Whatever your mixing needs are, there’s a pair of monitors out there that can meet the challenge. Here are the best studio monitors around in 2022.
You wouldn’t necessarily think that there is that much more territory to explore in the field of studio monitors. Yet companies are more willing than ever to compete for the hard-earned dollars of studios and home audio enthusiasts. As a result, the best studio monitors just keep getting better.
Of course, the studio scene has changed much in recent years. Gone are the days when a pair of Yamaha NS10s were plonked on the meter bridge of an SSL. Nowadays, the mix engineer is likely to be working in a smaller room and the large format console has long since fallen by the wayside.
Therefore, cost-effective and precise monitoring for a wide range of acoustic environments has never been more important. Read on as we list the 10 best studio monitors to work on this year.
Adam Audio A Series
The name of the game these days in studio monitors: versatility. People are creating top-quality audio in a variety of acoustically challenging environments, and Adam Audio proved itself within these spaces with its AX Series. Their new A Series is a successor series of the multi-award-winning and long-time best-selling AX Series.
Ranging from the smaller studio-appropriate A4V to the industry standard A7V and then the A77H — three-way midfield monitor, they cover a multitude of bases in terms of size, feature set and price. This range comes with DSP-based voicing, EQ and room correction options that can be controlled remotely and in real-time via the free-to-download A Control software.
Visit Adam Audio for more details.
Neumann KH 150
These are a fresh drop, September 2022 in fact, and Neumann is entering the nearfield game with its DSP-powered, bi-amplified studio monitors.
Not only do they look stunning, but they also carry that Neumann professional standard with the highest linearity, lowest distortion, and no colouration.
Don’t be fooled, The frequency response in the KH 150 are from 39 Hz to 21 kHz, and they use their internal DSP to be paired with Neumann’s MA 1 (Sold Separately) which allows for room calibration.
For more info head over to Neumann.
IK Multimedia iLoud Precision series
IK Multimedia’s iLoud monitors seem to defy physics when they were released in November 2021. They have the sleek look of a domestic computer monitor, rather than the classic bulky affair that you might spy in a studio. In 2022, they reinvented these with the iLoud Precision Series featuring 3 configurations — the iLoud Precision 5, Precision 5 and Precision MTM.

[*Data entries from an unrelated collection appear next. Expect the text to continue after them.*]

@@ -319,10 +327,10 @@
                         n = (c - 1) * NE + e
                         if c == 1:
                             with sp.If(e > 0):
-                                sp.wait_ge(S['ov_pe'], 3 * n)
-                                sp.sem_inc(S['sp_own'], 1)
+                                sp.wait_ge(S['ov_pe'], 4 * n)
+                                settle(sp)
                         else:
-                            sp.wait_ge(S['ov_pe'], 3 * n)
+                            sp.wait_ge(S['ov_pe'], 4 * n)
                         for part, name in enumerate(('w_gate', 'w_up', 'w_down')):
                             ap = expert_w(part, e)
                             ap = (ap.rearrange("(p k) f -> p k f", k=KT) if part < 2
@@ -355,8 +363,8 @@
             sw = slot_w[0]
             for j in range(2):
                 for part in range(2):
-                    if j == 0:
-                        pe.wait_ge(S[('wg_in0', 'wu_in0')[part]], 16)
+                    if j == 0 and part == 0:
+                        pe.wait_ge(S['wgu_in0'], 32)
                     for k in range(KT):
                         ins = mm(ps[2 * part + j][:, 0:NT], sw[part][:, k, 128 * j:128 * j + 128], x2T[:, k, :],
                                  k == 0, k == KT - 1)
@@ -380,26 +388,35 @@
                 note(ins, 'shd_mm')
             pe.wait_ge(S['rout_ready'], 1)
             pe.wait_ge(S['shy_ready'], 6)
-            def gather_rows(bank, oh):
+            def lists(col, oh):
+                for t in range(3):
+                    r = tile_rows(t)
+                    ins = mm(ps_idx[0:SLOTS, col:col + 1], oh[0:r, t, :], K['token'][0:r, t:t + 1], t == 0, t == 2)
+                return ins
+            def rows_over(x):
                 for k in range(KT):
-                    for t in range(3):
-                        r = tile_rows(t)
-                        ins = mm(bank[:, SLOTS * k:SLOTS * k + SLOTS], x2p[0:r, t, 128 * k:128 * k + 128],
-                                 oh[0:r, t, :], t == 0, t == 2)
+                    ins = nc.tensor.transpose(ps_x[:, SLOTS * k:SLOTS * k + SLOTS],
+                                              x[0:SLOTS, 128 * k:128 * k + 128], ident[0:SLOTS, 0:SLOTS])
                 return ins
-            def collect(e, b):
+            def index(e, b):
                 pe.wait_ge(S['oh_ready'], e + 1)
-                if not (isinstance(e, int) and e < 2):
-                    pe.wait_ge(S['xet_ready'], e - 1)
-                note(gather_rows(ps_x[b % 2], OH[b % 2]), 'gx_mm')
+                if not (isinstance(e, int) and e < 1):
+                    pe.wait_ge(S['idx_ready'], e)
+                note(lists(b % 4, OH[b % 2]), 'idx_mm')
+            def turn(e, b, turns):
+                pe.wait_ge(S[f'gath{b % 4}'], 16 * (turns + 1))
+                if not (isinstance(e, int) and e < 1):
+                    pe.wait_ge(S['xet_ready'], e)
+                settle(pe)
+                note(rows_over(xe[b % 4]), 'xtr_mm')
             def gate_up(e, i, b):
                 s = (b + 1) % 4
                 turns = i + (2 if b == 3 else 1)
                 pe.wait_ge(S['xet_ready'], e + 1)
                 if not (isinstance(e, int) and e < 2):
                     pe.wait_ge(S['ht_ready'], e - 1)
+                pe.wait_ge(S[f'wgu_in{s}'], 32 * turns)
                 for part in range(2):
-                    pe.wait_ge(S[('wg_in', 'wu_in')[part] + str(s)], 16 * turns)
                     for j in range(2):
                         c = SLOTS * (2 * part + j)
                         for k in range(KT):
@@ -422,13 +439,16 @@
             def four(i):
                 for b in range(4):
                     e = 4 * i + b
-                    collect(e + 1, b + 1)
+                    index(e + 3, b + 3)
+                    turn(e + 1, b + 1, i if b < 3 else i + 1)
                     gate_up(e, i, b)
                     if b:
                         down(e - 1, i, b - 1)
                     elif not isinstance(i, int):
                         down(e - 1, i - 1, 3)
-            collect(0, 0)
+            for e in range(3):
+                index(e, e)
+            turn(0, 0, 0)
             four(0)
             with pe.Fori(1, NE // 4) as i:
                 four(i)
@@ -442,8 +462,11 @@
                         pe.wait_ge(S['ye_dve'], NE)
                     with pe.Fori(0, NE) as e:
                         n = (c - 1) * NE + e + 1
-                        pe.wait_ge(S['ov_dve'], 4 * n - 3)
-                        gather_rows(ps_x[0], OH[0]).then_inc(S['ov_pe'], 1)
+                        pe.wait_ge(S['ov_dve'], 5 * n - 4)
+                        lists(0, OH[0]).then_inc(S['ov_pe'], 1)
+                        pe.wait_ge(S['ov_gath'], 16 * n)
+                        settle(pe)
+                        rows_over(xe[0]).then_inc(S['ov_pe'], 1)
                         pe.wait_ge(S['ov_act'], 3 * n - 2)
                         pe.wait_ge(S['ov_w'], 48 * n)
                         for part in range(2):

These have a better response than the previous series with an extended 36 Hz – 30 kHz range. Plus, you can further calibrate the monitor pair’s response to your room with the built-in ARC system and they Includes X-MONITOR software with 20+ iconic monitor emulations and extended voicing control.
Visit IK Multimedia for more details.
Kali Lone Pine
If you’re in the market for solid monitors and your budget is tight, the Kali Lone Pine series is here for you. Shipping in 6.5-inch and 8-inch configurations, you get a lot of volume and width in frequency spectrum for your buck.
The LP-6 and LP-8 prioritise ease of operation, but still offers substantial tweakability in the form of Boundary EQ Control. This allows the user to shape the response of the monitor to the environment. The Californian company has made quite an entry into this crowded market and have successfully gained attention.
Visit Kali Audio for more.
In sharp contrast to Kali, PMC usually makes its bread and butter in the upper echelons of the studio world. The Result6 monitor pair, though still ten times more expensive than the Kali Lone Pine series, this is actually an entry-level PMC speaker.
What you get though is remarkably impressive. Their unique ATL design is onboard, delivering unparalleled, uncoloured bass extension. Their proprietary D-Fins provide a wide high-frequency sweet spot, making them versatile in a range of environments. Definitely a pair to consider if you’re looking at taking your monitoring game up a notch or two.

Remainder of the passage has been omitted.